(Records excerpted from a collection)
════════
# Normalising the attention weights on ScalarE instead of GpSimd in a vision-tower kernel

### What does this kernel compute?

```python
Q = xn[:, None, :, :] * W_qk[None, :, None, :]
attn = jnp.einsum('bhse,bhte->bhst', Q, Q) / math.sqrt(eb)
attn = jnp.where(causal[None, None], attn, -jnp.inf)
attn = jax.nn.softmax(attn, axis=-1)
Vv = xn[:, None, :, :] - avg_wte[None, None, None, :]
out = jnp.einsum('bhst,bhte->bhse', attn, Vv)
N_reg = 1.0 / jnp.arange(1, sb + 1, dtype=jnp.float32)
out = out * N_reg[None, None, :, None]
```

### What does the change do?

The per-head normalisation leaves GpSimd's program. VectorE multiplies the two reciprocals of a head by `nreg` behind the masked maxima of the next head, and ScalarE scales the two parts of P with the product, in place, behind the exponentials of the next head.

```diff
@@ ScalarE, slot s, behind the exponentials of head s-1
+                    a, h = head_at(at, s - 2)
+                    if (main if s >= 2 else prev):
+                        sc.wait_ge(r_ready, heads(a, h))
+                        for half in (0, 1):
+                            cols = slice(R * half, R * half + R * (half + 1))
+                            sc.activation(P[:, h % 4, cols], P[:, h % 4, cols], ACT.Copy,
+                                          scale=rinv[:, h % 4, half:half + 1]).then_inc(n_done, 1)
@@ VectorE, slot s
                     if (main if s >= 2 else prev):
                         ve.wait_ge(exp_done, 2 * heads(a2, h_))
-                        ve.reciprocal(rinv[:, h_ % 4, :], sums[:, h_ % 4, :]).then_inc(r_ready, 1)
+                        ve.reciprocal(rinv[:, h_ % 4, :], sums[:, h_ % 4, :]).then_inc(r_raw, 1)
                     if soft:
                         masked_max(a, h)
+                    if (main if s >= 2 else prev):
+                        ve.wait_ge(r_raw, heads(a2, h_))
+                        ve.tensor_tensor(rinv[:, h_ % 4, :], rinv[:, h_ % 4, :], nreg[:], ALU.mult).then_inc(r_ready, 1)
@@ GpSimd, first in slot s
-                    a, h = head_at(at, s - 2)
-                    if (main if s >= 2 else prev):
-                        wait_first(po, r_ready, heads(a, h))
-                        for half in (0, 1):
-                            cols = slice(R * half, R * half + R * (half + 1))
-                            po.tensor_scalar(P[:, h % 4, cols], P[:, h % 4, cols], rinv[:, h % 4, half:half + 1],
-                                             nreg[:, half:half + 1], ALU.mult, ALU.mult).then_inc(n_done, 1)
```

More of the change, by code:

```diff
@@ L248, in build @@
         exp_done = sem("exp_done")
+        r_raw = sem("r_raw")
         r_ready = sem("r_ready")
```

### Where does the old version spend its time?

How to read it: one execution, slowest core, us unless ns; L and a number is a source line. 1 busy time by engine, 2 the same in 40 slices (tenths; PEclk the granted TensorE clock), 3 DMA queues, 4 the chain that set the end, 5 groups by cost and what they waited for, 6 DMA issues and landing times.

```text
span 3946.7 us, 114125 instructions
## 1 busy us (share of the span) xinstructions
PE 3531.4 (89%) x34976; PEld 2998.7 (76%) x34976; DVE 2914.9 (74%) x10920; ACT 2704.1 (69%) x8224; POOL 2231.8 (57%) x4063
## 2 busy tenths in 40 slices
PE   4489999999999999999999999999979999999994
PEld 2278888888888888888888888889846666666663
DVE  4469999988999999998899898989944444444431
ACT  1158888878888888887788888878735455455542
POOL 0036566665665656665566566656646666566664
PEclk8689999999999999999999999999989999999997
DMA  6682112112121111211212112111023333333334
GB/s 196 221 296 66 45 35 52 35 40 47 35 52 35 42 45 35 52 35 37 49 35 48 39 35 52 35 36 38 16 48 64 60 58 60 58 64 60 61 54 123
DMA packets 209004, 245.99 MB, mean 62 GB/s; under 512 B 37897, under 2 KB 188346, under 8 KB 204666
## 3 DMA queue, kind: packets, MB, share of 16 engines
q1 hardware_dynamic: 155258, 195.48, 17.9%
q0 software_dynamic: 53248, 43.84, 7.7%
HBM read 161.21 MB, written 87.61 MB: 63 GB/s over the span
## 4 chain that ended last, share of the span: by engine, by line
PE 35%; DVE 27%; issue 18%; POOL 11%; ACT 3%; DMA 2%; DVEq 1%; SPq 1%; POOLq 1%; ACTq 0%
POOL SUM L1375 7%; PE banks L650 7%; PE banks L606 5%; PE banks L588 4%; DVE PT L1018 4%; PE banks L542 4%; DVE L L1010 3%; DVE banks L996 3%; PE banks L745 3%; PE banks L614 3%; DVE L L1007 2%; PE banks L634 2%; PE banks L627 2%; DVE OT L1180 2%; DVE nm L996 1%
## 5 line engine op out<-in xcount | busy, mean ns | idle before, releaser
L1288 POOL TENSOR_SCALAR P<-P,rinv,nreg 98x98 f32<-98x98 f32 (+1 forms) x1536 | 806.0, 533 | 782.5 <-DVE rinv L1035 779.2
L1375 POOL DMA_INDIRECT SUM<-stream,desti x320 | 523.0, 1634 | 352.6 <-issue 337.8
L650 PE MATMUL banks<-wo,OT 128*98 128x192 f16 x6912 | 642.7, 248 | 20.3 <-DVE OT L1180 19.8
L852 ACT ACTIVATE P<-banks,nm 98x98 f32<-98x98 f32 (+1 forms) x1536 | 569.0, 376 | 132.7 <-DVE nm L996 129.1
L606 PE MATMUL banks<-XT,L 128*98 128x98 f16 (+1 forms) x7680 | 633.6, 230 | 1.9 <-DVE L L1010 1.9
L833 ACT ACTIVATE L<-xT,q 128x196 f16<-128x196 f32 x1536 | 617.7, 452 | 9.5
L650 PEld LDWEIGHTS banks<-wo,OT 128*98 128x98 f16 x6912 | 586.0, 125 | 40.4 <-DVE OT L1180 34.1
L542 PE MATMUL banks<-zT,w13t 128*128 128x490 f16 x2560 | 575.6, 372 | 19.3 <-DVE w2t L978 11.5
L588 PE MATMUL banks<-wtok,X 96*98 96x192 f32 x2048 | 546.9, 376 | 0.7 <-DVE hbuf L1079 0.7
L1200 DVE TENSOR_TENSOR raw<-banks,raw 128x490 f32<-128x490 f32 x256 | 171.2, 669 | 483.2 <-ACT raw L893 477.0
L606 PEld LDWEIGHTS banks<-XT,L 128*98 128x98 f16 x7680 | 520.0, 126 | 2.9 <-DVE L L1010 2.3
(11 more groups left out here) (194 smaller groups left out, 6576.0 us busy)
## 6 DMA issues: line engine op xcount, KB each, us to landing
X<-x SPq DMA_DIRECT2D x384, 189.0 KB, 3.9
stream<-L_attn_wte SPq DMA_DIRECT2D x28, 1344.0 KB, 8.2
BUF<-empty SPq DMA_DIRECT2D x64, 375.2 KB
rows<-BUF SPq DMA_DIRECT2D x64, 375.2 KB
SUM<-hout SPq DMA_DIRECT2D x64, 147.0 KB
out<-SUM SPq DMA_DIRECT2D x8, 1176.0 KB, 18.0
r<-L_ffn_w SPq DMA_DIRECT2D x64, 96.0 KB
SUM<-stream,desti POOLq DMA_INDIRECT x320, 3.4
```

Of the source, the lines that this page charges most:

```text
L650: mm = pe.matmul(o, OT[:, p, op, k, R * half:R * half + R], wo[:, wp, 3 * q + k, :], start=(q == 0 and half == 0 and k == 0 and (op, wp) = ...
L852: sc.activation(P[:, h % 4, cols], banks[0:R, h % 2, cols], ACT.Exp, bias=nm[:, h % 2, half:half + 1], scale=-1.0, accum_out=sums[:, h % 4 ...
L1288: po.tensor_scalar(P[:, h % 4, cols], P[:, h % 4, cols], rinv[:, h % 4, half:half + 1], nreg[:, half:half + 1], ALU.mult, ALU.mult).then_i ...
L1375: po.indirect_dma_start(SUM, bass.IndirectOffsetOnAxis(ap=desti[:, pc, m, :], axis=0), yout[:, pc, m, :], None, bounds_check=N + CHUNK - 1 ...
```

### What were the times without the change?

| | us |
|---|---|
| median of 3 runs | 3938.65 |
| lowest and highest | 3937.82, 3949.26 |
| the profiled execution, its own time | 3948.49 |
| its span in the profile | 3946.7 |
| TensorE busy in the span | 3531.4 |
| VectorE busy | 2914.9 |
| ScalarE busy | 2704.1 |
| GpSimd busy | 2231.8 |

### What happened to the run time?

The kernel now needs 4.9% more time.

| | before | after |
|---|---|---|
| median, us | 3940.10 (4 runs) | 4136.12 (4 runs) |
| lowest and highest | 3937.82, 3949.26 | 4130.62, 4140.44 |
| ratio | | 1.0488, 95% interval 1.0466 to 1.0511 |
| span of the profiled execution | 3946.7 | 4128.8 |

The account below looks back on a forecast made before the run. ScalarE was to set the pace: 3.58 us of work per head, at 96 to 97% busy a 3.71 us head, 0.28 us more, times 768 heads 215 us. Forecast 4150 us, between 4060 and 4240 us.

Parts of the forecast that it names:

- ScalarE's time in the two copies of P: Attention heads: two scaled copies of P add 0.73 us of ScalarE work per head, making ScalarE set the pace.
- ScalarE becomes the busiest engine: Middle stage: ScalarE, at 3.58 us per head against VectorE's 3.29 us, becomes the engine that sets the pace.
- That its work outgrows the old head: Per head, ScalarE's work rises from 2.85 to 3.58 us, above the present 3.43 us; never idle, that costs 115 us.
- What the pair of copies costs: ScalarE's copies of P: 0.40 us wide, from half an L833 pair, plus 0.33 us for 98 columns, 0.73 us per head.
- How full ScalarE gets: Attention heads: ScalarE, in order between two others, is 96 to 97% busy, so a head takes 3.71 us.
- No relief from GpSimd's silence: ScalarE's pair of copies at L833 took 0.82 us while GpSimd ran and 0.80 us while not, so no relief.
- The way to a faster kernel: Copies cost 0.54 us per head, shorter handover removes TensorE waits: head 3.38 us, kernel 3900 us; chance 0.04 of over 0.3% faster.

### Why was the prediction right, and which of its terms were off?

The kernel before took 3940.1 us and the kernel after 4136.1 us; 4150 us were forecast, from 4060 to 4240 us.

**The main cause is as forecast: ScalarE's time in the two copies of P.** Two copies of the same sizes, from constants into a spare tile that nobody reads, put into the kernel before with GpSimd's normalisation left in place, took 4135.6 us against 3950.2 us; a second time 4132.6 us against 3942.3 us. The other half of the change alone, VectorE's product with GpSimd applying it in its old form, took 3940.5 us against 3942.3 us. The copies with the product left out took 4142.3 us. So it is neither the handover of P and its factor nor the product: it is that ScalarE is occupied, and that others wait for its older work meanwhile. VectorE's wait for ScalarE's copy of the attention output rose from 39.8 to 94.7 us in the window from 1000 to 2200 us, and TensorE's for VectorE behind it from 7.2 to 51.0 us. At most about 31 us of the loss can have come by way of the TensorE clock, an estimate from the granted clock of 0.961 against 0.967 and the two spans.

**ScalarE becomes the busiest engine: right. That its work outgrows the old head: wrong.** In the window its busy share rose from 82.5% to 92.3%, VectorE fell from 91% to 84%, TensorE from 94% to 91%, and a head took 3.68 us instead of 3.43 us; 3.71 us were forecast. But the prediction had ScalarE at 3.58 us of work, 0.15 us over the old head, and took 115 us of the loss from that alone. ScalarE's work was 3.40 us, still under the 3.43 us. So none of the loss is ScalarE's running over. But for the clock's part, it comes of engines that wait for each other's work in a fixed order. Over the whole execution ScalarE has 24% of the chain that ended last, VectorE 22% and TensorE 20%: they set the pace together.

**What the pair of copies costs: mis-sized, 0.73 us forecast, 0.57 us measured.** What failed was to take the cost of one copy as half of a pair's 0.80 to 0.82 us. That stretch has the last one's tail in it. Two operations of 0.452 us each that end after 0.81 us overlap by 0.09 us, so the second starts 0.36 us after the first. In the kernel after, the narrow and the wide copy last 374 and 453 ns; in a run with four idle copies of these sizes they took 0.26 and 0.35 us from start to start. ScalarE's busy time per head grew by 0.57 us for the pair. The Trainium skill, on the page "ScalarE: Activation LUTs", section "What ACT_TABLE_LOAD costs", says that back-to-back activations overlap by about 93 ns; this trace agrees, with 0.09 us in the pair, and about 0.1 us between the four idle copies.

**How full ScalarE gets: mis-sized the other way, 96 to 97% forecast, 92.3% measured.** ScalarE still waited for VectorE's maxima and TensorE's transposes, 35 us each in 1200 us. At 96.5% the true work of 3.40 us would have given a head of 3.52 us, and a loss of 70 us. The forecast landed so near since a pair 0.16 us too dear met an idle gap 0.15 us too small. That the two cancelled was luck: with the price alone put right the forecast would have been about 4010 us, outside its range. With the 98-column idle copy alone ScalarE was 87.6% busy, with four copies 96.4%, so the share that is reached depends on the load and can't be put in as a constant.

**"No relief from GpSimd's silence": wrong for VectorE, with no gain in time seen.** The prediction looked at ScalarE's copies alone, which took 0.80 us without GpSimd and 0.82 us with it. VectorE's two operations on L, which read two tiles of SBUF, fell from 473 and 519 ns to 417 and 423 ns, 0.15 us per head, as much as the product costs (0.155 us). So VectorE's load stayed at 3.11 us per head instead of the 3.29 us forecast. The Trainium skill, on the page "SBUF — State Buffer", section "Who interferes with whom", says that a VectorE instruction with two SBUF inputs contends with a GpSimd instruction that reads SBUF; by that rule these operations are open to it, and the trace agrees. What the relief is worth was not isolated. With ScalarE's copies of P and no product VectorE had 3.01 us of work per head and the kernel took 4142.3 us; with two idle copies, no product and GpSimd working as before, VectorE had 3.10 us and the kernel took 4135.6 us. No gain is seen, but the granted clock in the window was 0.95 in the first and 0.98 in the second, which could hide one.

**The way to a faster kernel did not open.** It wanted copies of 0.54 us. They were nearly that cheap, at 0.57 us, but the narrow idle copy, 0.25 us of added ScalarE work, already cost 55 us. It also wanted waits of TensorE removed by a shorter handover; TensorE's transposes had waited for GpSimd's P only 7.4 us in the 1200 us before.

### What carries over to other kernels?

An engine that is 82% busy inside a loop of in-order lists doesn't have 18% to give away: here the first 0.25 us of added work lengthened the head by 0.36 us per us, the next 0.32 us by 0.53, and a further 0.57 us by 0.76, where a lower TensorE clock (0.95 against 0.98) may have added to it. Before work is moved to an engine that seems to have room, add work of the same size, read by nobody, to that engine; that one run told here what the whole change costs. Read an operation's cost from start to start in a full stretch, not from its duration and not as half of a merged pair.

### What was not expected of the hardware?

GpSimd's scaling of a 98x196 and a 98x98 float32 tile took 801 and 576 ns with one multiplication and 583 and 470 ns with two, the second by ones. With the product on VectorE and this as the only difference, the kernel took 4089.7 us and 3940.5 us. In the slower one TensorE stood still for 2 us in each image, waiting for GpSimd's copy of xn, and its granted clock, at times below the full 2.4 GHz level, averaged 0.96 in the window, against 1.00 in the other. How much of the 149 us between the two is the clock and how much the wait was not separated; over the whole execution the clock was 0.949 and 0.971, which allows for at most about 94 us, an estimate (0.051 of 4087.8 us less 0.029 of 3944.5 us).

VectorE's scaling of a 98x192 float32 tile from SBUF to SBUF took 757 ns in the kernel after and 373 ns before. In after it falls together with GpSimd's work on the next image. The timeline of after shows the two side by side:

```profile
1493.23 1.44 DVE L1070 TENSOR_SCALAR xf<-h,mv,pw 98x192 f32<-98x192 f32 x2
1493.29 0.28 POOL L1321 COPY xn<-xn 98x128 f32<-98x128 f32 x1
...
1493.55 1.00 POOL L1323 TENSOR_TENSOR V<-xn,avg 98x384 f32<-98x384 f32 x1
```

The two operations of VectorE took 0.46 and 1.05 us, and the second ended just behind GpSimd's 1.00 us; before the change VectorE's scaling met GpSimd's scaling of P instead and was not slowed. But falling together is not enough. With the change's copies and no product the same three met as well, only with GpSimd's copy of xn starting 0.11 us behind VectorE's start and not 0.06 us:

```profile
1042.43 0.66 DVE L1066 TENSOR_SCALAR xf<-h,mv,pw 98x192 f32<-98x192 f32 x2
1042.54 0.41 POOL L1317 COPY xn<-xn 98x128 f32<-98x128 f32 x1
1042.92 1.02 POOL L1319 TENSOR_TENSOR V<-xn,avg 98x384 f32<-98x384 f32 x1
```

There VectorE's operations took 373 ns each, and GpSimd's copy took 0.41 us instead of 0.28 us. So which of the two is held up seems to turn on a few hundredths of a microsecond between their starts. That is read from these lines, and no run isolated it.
════════
PROBLEM TO WORK ON: The answer must be every line of the records above that holds the word "much".

ANSWER TO THIS EXERCISE:
**"No relief from GpSimd's silence": wrong for VectorE, with no gain in time seen.** The prediction looked at ScalarE's copies alone, which took 0.80 us without GpSimd and 0.82 us with it. VectorE's two operations on L, which read two tiles of SBUF, fell from 473 and 519 ns to 417 and 423 ns, 0.15 us per head, as much as the product costs (0.155 us). So VectorE's load stayed at 3.11 us per head instead of the 3.29 us forecast. The Trainium skill, on the page "SBUF — State Buffer", section "Who interferes with whom", says that a VectorE instruction with two SBUF inputs contends with a GpSimd instruction that reads SBUF; by that rule these operations are open to it, and the trace agrees. What the relief is worth was not isolated. With ScalarE's copies of P and no product VectorE had 3.01 us of work per head and the kernel took 4142.3 us; with two idle copies, no product and GpSimd working as before, VectorE had 3.10 us and the kernel took 4135.6 us. No gain is seen, but the granted clock in the window was 0.95 in the first and 0.98 in the second, which could hide one.
GpSimd's scaling of a 98x196 and a 98x98 float32 tile took 801 and 576 ns with one multiplication and 583 and 470 ns with two, the second by ones. With the product on VectorE and this as the only difference, the kernel took 4089.7 us and 3940.5 us. In the slower one TensorE stood still for 2 us in each image, waiting for GpSimd's copy of xn, and its granted clock, at times below the full 2.4 GHz level, averaged 0.96 in the window, against 1.00 in the other. How much of the 149 us between the two is the clock and how much the wait was not separated; over the whole execution the clock was 0.949 and 0.971, which allows for at most about 94 us, an estimate (0.051 of 4087.8 us less 0.029 of 3944.5 us).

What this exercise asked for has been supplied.